Op een natuurfilm van National Geographic zag ik ooit beelden van vogels die hun vleugels inklapten en als pijlen het water indoken, waar zij op sardines jaagden die daar in een school, als een grote, bewegelijke bol bescherming zochten bij elkaar terwijl ze van onderen aangevallen werden door dolfijnen, van opzij door zeehonden en van bovenaf door deze vogels, die diep in het water doken en daar hun vleugels uitvouwden. Tussen hun vettige veren bleef de lucht hangen die zij uit de hemel meegenomen hadden, de lucht lag als een dikke laag van kwikzilver over de vleugels heen en er raakten soms bellen van los, als de vogel een plotselinge draai maakte.
En films van vissen die vliegen heb ik ook gezien. Ze springen eenvoudig omhoog en zeilen met enorme vinnen door de lucht. Ik heb boten gezien die voorbij voeren, de vissen vlogen zo het dek op. Je zou ze op kunnen rapen. Als je daar niet bang voor bent. Ik zelf ben erg bang om vissen aan te raken.
Ooit heb ik gesnorkeld op Curaçao. Het duurde drie dagen voordat ik mezelf ertoe kon brengen om in te ademen met mijn hoofd onder water. Voorzichtig heb ik toen een tijd doorgebracht in het levensgrote aquarium van de Caribische zee. Ik zag daar de vissen mijn gezichtsveld binnen zwemmen... En daarna weer verder zwemmen.

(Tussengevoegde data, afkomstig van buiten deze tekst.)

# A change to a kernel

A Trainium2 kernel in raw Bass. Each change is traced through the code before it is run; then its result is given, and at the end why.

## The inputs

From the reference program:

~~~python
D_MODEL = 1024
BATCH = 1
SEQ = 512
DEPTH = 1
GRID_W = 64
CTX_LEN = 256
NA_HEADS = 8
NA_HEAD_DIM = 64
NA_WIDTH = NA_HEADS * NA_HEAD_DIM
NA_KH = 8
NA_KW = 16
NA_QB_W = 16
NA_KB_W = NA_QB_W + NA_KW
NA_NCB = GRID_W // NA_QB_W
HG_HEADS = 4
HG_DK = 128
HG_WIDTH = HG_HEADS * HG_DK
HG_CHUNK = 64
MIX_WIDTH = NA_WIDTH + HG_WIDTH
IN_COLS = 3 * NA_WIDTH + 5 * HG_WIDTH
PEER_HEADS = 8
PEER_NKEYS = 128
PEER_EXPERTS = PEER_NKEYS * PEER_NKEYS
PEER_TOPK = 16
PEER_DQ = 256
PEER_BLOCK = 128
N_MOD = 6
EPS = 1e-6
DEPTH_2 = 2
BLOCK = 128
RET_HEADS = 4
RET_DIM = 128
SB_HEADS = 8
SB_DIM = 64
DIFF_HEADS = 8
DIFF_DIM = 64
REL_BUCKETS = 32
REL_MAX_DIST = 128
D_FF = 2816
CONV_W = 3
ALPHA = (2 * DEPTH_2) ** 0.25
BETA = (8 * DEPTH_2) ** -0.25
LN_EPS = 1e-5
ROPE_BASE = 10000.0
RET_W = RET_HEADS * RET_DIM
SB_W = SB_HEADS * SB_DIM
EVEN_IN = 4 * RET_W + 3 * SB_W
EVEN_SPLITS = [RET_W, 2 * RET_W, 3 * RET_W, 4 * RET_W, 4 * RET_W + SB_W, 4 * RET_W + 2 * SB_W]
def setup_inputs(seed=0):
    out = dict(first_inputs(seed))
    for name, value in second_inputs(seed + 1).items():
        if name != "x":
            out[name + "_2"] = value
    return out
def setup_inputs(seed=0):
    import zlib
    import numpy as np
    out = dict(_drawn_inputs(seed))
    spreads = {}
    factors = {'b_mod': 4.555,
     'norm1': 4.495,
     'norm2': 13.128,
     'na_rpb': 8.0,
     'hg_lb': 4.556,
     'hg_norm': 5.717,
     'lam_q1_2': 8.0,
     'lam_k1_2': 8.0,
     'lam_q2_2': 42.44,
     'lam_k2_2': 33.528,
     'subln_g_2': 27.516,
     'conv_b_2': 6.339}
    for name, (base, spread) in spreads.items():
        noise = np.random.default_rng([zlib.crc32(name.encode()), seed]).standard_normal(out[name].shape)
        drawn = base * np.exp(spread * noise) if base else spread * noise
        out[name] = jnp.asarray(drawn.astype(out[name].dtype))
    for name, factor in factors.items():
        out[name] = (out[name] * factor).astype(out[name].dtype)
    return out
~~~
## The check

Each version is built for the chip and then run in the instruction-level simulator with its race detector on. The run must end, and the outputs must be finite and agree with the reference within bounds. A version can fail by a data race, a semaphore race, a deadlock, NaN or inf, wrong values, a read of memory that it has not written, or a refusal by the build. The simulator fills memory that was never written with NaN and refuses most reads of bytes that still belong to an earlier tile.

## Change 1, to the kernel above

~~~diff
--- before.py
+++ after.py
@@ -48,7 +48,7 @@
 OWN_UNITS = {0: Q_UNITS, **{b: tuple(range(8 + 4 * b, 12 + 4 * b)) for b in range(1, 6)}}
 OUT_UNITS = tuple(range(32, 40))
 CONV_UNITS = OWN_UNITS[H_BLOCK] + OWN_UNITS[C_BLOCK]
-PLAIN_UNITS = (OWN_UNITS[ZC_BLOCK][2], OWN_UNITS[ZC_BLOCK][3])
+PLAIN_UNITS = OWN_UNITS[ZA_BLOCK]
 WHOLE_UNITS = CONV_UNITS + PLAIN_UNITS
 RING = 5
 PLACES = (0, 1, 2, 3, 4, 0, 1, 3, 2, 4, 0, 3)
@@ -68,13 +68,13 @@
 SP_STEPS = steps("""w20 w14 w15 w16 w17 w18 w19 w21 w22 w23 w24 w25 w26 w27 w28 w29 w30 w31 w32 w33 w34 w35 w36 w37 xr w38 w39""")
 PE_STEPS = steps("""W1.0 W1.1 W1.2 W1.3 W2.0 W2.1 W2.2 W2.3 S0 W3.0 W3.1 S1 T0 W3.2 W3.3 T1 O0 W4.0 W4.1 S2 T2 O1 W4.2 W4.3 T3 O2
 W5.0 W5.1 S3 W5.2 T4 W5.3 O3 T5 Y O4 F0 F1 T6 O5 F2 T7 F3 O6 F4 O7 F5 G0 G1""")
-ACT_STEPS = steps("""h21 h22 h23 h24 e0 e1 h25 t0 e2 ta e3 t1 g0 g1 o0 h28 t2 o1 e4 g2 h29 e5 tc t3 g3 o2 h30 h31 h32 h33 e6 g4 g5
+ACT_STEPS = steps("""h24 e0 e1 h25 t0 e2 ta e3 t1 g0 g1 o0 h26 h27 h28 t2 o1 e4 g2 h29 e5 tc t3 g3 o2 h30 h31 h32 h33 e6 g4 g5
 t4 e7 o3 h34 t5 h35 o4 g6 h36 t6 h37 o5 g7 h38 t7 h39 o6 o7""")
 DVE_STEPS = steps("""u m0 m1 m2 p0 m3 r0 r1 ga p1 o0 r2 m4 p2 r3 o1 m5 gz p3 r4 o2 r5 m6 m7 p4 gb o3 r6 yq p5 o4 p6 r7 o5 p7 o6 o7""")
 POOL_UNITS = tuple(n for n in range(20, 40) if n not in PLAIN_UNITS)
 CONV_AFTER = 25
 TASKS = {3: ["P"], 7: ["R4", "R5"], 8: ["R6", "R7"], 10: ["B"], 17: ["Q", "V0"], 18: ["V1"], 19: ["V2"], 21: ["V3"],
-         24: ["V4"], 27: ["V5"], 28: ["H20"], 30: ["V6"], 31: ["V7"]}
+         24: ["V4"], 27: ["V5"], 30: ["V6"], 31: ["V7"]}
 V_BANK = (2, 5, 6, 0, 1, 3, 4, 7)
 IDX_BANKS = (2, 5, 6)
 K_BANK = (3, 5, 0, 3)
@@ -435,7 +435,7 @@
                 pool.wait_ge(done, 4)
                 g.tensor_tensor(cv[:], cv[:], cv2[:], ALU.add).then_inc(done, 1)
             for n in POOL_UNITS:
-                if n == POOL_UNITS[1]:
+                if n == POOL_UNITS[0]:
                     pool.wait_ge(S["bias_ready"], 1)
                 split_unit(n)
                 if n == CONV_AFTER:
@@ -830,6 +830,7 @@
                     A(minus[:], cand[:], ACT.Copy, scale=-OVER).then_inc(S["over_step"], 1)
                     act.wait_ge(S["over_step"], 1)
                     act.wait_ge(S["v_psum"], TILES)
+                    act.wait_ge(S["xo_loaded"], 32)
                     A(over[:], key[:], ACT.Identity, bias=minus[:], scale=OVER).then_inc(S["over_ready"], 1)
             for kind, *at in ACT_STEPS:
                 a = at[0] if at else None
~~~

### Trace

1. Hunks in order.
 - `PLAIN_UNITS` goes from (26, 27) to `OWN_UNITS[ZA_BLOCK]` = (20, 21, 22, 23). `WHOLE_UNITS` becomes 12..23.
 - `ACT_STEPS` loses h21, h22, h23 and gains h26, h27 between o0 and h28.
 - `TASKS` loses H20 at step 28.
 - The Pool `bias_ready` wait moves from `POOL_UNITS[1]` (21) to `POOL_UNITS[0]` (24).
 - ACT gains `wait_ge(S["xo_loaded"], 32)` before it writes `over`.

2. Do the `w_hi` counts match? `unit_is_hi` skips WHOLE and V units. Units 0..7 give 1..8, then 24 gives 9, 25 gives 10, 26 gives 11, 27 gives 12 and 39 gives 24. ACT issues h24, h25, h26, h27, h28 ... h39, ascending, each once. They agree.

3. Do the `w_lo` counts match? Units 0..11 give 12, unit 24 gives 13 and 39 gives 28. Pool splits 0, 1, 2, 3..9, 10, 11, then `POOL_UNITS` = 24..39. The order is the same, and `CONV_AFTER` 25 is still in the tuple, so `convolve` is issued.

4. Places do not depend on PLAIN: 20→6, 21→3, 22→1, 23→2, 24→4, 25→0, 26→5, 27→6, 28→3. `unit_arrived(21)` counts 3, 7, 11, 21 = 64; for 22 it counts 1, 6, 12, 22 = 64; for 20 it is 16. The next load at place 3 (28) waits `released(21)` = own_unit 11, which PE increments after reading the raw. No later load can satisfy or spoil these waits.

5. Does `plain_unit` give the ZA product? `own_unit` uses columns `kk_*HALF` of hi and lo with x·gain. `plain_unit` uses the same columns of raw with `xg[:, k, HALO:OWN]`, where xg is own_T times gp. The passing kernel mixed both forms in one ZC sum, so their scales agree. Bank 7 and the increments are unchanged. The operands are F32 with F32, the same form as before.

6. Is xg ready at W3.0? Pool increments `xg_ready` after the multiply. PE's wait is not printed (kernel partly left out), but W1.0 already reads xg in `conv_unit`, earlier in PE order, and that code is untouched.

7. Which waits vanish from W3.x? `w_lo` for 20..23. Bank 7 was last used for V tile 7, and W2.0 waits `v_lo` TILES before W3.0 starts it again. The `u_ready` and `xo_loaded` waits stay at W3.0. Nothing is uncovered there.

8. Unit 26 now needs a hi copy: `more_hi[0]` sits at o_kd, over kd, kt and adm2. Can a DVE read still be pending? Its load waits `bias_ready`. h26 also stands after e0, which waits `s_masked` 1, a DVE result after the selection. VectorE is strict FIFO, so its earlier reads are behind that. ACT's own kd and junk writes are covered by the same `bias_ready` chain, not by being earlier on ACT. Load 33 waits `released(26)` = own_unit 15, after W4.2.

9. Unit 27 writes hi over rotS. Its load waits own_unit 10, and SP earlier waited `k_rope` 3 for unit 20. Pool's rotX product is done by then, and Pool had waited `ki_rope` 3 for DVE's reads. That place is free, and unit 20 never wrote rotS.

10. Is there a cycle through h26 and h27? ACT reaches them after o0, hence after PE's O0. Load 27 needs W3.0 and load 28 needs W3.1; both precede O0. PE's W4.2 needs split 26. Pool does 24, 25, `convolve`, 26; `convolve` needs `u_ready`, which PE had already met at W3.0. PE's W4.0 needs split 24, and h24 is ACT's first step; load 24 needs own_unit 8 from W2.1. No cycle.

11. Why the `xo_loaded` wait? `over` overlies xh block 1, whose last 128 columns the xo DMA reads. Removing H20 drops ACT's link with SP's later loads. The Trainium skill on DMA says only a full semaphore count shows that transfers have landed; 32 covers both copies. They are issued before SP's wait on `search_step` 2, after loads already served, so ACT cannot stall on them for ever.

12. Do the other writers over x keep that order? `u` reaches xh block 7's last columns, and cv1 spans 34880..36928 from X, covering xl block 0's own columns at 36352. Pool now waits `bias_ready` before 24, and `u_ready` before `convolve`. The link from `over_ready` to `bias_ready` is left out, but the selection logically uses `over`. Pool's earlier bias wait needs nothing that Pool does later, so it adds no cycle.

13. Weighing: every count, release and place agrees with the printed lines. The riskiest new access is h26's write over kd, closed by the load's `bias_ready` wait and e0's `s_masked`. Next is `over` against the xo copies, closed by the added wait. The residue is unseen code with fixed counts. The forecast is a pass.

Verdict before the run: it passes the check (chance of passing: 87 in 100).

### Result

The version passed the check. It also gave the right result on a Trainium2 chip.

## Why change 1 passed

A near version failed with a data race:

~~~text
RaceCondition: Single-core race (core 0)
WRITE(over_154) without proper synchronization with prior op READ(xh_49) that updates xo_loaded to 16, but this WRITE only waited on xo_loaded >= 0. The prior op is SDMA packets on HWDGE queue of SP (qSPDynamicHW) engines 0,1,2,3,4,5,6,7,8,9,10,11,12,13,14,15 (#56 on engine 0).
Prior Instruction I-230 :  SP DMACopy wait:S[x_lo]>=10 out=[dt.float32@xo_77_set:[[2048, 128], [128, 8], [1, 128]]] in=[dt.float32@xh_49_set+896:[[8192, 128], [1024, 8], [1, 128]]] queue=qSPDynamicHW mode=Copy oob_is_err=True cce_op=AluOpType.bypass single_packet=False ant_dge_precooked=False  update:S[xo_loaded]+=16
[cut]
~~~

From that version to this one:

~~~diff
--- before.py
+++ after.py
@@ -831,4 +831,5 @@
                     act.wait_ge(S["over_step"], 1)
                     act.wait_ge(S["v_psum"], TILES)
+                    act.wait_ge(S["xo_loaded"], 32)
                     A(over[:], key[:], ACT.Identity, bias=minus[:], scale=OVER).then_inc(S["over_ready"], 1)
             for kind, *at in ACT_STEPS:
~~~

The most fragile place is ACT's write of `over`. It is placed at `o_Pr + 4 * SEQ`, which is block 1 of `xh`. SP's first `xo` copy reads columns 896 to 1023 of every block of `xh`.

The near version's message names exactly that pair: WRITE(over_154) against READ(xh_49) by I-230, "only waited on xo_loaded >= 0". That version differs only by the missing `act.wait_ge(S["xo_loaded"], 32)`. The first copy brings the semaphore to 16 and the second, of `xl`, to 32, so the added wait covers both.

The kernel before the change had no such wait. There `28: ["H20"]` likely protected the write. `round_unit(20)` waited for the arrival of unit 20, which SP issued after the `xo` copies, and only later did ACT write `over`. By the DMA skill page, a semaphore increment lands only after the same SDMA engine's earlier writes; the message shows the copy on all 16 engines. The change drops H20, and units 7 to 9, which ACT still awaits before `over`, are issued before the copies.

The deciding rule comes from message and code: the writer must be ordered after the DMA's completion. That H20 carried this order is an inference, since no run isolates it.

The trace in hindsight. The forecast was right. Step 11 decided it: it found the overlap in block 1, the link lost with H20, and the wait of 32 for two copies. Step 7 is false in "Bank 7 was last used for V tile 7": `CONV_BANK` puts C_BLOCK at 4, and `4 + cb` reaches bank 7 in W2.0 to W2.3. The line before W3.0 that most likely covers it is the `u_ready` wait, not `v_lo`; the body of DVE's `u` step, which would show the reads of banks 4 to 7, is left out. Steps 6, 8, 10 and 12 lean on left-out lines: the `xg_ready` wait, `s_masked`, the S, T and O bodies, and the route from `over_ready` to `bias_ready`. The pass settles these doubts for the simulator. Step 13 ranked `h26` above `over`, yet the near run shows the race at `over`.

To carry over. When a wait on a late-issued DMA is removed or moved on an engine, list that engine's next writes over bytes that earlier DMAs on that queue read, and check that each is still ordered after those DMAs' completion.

Vlakbij het strand was het niet diep. Maar verderop verdween de zeebodem, hij kantelde omlaag en verdween. Daar was erg veel water, diep blauw tot intens zwart, het had niets meer van een aquarium, het was allesomvattend, ik werd er doodsbang van want het maakte me zo klein en ik verwachtte ieder moment daar de contouren van een vis van ontzagwekkende afmetingen te zien, die me zou komen opeten.
Van de eerste vis die ik daar zag zwemmen, vrij, in het wild, griende ik mijn snorkel bijna vol, niet alleen omdat ik bang was maar omdat hij vrij was en daarmee werd hij veel echter dan welke vis in gevangenschap dan ook. Dit was geen verhaal zoals de aquaria bij mij thuis. Er is geen eind aan de zee. Geen kader.
2
Gisternacht droomde ik dat een van mijn maanvissen door de kamer vloog, als een zwarte vlinder, hij fladderde. Ik ving hem en deed hem terug en in het aquarium was het alsof hij zich vulde met water, van een vlinder werd hij weer een vis.
Maar vanochtend, toen ik wakker was en opgestaan, zag ik wat er die nacht gebeurd was terwijl ik lag te dromen. Inderdaad was een van mijn maanvissen uit het aquarium gesprongen, door een kier in de afdekkap. Hij had niet rondgevlogen en ook had niemand hem gevangen en terug gebracht. Hij lag uitgedroogd dood op de grond. Hij zag eruit als een rafelig stukje rubber.
Waar zou hij nu zijn. Of zijn bewustzijn, in zoverre vissen een bewustzijn hebben. Waar was dat nu, nu hij zo onbezonnen uit zijn eigen verhaal gestapt was?
Misschien was hij wel Weg. Want van zijn schitterende vissenlijf bleef niets anders over dan een rafelig stukje rubber. Dat zou wegrotten op den duur.
Toch kan ik mijn snorkel ervaring in de Caribische zee niet vergeten. Niemand kon mij zien daar onder water. Voor de wereld was ik weg. Voor de wereld was er niets meer van mij over dan een hoopje kleren op het strand. Maar voor mezelf was ik een allesomvattende, kaderloze plaats. En iedereen in die kaderloze plaats, was vrij. En echter.